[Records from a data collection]
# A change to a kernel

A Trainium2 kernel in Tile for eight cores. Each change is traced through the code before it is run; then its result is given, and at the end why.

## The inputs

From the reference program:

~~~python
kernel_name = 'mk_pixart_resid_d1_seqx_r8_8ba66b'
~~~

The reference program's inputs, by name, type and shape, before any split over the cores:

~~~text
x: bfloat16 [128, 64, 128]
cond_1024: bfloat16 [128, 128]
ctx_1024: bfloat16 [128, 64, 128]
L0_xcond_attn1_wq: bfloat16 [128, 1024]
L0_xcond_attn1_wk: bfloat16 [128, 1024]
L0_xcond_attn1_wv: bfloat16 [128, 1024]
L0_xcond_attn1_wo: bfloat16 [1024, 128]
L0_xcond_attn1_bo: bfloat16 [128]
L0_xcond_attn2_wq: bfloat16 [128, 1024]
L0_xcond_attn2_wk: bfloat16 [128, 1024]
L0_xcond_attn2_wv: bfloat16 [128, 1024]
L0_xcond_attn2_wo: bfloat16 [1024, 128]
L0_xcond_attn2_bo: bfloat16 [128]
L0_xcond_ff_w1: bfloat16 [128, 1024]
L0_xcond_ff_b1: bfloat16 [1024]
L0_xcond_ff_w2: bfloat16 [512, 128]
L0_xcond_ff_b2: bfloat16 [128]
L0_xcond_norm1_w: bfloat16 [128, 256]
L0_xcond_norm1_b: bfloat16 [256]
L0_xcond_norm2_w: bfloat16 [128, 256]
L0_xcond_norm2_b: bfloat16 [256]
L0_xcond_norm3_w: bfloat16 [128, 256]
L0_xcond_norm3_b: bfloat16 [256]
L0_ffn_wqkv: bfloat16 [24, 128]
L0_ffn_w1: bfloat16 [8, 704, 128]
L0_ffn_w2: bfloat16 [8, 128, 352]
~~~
* * *
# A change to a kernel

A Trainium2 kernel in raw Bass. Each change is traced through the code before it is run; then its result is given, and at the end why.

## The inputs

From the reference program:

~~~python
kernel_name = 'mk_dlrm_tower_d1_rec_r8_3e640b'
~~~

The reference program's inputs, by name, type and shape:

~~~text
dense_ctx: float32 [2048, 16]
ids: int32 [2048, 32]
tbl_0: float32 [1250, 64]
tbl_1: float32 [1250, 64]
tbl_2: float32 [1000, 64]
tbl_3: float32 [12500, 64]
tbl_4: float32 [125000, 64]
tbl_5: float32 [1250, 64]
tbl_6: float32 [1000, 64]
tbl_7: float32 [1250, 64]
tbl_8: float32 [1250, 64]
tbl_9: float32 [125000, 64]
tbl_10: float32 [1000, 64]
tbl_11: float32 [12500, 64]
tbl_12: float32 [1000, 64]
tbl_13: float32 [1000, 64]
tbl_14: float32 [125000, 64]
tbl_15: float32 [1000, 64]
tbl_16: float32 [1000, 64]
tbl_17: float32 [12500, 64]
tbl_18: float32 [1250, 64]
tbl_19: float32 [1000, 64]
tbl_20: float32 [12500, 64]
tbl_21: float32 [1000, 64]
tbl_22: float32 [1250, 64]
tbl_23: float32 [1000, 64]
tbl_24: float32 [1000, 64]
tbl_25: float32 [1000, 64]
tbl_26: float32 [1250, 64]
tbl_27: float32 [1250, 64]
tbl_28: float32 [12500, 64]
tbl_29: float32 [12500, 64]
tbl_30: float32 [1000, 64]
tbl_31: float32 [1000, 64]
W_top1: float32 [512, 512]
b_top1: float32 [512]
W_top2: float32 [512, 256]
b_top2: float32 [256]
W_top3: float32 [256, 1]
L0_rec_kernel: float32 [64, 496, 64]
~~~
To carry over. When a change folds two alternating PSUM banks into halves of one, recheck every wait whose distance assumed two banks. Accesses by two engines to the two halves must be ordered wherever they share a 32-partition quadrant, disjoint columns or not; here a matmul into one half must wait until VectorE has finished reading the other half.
==
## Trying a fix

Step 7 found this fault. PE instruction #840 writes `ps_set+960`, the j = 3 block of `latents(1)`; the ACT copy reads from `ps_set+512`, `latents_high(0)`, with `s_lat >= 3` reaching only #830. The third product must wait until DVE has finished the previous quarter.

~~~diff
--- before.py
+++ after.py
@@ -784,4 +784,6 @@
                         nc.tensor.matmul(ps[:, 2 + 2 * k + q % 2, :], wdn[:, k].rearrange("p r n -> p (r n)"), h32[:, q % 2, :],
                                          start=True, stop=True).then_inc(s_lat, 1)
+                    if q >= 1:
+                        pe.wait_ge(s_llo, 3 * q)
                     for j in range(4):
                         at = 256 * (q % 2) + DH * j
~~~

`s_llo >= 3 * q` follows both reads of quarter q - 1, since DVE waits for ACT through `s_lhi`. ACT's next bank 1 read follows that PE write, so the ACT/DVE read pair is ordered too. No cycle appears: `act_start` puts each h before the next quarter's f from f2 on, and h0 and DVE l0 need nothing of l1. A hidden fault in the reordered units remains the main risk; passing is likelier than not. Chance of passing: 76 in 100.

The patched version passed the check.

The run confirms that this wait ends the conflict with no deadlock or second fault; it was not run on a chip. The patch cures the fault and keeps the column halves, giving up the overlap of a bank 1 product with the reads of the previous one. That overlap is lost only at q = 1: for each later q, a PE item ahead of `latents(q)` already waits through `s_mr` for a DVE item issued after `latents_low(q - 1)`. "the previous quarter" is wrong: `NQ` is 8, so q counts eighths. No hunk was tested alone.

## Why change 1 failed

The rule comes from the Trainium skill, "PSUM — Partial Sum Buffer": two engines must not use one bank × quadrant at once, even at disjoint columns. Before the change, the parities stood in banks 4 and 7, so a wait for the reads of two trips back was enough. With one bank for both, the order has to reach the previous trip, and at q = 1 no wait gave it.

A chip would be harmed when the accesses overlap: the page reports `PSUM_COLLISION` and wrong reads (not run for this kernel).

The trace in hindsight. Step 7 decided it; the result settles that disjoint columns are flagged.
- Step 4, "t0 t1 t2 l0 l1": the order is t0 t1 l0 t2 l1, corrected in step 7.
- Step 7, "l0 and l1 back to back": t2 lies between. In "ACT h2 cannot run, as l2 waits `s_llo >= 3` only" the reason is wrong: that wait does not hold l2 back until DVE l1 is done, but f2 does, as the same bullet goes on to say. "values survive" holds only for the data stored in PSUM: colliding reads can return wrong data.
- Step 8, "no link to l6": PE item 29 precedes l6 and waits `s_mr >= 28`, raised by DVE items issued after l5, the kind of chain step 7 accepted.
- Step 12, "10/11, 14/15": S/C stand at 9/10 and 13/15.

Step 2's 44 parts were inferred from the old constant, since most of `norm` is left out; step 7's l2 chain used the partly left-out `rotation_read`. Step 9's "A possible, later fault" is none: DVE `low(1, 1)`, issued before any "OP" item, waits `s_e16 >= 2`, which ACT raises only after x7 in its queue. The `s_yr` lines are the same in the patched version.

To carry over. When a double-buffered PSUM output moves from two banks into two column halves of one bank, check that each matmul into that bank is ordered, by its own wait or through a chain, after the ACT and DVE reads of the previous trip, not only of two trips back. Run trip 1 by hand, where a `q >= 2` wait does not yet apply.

* About this exercise: Reproduce exactly the entries above, limited to the lines from the one with "tbl_2: float32 [1000, 64]" through the one with "tbl_18: float32 [1250, 64]", both included.

* Response area:
tbl_2: float32 [1000, 64]
tbl_3: float32 [12500, 64]
tbl_4: float32 [125000, 64]
tbl_5: float32 [1250, 64]
tbl_6: float32 [1000, 64]
tbl_7: float32 [1250, 64]
tbl_8: float32 [1250, 64]
tbl_9: float32 [125000, 64]
tbl_10: float32 [1000, 64]
tbl_11: float32 [12500, 64]
tbl_12: float32 [1000, 64]
tbl_13: float32 [1000, 64]
tbl_14: float32 [125000, 64]
tbl_15: float32 [1000, 64]
tbl_16: float32 [1000, 64]
tbl_17: float32 [12500, 64]
tbl_18: float32 [1250, 64]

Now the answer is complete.